Correlation Between Fitell Ordinary and Kohls Corp
Can any of the company-specific risk be diversified away by investing in both Fitell Ordinary and Kohls Corp at the same time? Although using a correlation coefficient on its own may not help to predict future stock returns, this module helps to understand the diversifiable risk of combining Fitell Ordinary and Kohls Corp into the same portfolio, which is an essential part of the fundamental portfolio management process.
By analyzing existing cross correlation between Fitell Ordinary and Kohls Corp, you can compare the effects of market volatilities on Fitell Ordinary and Kohls Corp and check how they will diversify away market risk if combined in the same portfolio for a given time horizon. You can also utilize pair trading strategies of matching a long position in Fitell Ordinary with a short position of Kohls Corp. Check out your portfolio center. Please also check ongoing floating volatility patterns of Fitell Ordinary and Kohls Corp.
Diversification Opportunities for Fitell Ordinary and Kohls Corp
-0.56 | Correlation Coefficient |
Excellent diversification
The 3 months correlation between Fitell and Kohls is -0.56. Overlapping area represents the amount of risk that can be diversified away by holding Fitell Ordinary and Kohls Corp in the same portfolio, assuming nothing else is changed. The correlation between historical prices or returns on Kohls Corp and Fitell Ordinary is a relative statistical measure of the degree to which these equity instruments tend to move together. The correlation coefficient measures the extent to which returns on Fitell Ordinary are associated (or correlated) with Kohls Corp. Values of the correlation coefficient range from -1 to +1, where. The correlation of zero (0) is possible when the price movement of Kohls Corp has no effect on the direction of Fitell Ordinary i.e., Fitell Ordinary and Kohls Corp go up and down completely randomly.

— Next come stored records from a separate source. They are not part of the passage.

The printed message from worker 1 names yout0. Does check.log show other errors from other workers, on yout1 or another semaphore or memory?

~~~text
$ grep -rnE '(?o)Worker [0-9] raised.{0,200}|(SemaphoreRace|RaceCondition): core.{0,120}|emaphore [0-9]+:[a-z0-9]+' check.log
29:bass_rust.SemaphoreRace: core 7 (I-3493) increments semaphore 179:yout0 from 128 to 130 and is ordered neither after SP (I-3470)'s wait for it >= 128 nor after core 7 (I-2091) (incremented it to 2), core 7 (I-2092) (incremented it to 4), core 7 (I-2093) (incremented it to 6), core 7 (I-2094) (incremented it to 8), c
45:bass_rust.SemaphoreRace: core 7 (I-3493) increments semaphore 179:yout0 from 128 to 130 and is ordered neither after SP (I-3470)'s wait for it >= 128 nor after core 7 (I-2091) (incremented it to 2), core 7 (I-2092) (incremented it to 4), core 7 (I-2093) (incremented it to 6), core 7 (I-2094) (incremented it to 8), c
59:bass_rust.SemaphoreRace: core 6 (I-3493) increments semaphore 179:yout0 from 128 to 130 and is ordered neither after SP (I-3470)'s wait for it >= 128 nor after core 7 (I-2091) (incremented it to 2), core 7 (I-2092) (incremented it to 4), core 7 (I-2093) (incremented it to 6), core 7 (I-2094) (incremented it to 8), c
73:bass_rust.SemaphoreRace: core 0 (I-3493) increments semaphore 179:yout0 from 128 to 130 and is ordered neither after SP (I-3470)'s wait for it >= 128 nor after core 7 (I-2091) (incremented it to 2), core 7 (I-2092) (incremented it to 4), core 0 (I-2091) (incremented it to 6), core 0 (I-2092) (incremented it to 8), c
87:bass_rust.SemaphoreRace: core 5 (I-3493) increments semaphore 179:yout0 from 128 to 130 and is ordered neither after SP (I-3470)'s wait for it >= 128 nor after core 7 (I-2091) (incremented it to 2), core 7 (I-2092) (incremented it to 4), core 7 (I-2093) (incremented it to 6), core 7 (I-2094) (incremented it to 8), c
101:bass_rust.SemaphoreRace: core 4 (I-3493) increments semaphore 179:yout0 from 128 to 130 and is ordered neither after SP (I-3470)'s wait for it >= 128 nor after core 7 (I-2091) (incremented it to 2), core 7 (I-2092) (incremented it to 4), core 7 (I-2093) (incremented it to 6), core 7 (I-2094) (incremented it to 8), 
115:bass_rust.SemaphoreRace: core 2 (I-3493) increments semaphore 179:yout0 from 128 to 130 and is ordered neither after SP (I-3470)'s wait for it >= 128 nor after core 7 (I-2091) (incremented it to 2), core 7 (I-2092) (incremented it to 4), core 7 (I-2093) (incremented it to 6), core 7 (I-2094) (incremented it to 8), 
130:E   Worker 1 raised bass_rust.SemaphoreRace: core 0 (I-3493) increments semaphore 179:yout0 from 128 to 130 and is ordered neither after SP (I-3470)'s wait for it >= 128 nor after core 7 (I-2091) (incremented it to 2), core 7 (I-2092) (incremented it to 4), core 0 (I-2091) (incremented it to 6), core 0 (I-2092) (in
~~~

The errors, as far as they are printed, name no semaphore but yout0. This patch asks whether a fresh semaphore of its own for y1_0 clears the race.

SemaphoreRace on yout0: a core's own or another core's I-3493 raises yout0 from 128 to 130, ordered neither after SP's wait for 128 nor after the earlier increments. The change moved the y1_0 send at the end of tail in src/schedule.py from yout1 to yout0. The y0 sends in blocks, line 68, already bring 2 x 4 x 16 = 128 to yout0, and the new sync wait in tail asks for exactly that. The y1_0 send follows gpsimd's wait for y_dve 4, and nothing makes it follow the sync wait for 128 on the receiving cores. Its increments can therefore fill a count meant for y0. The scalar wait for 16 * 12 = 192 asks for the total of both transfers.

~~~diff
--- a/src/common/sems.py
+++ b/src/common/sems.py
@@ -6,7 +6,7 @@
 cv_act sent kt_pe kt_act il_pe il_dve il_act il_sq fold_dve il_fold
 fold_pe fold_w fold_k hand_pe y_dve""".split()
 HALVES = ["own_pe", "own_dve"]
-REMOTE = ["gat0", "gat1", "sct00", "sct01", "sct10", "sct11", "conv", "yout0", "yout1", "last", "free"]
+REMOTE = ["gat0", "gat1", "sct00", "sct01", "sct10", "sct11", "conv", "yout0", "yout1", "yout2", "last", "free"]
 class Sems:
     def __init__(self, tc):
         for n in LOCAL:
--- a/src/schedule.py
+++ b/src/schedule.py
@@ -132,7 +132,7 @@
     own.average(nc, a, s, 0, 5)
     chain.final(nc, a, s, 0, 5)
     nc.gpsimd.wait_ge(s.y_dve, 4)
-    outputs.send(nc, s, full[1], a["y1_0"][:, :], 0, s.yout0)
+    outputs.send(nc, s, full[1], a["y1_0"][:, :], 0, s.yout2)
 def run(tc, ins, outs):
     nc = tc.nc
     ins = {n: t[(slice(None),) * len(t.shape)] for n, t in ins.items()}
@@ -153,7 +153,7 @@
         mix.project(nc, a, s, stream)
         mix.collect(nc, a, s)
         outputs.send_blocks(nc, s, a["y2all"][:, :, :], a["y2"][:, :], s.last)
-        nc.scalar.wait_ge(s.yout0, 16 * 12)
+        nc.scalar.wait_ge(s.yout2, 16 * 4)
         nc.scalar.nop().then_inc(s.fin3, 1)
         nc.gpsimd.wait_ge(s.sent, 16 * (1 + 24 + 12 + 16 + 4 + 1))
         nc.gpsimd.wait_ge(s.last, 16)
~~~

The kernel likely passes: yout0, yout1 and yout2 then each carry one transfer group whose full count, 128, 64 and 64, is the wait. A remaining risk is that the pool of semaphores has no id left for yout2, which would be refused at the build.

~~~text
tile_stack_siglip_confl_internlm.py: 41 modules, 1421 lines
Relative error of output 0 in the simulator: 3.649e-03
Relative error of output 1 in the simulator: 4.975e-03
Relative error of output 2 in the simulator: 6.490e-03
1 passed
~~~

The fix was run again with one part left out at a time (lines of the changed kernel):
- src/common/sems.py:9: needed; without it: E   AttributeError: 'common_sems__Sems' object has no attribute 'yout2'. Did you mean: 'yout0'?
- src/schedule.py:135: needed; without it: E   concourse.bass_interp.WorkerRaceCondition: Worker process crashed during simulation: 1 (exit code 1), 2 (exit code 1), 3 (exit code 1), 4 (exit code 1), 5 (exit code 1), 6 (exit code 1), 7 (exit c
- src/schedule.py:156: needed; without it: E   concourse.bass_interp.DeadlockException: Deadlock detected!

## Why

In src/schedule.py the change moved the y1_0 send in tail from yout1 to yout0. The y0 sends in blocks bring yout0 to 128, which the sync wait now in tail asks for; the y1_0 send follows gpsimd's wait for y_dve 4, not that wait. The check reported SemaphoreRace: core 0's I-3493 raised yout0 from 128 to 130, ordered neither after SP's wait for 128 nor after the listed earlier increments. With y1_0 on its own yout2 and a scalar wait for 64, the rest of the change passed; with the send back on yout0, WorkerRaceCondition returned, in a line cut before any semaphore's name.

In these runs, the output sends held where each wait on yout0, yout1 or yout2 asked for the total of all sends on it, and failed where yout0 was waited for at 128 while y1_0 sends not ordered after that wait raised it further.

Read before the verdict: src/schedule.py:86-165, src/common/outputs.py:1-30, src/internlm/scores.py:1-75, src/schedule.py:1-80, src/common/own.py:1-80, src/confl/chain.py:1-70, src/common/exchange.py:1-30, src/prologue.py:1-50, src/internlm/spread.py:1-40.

Pair Corralation between Fitell Ordinary and Kohls Corp
Given the investment horizon of 90 days Fitell Ordinary is expected to generate 2.01 times more return on investment than Kohls Corp. However, Fitell Ordinary is 2.01 times more volatile than Kohls Corp. It trades about -0.06 of its potential returns per unit of risk. Kohls Corp is currently generating about -0.19 per unit of risk. If you would invest 3,401 in Fitell Ordinary on August 31, 2024 and sell it today you would lose (701.00) from holding Fitell Ordinary or give up 20.61% of portfolio value over 90 days.
Time Period | 3 Months [change] |
Direction | Moves Against |
Strength | Very Weak |
Accuracy | 100.0% |
Values | Daily Returns |
Fitell Ordinary vs. Kohls Corp
Performance |
Timeline |
Fitell Ordinary |
Kohls Corp |
Fitell Ordinary and Kohls Corp Volatility Contrast
Predicted Return Density |
Returns |
Pair Trading with Fitell Ordinary and Kohls Corp
The main advantage of trading using opposite Fitell Ordinary and Kohls Corp positions is that it hedges away some unsystematic risk. Because of two separate transactions, even if Fitell Ordinary position performs unexpectedly, Kohls Corp can make up some of the losses. Pair trading also minimizes risk from directional movements in the market. For example, if an entire industry or sector drops because of unexpected headlines, the short position in Kohls Corp will offset losses from the drop in Kohls Corp's long position.Fitell Ordinary vs. Savers Value Village, | Fitell Ordinary vs. Container Store Group | Fitell Ordinary vs. ZOOZ Power Ltd | Fitell Ordinary vs. GrowGeneration Corp |
Kohls Corp vs. Nordstrom | Kohls Corp vs. Dillards | Kohls Corp vs. Marks Spencer Group | Kohls Corp vs. Marks and Spencer |
Check out your portfolio center.Note that this page's information should be used as a complementary analysis to find the right mix of equity instruments to add to your existing portfolios or create a brand new portfolio. You can also try the Portfolio File Import module to quickly import all of your third-party portfolios from your local drive in csv format.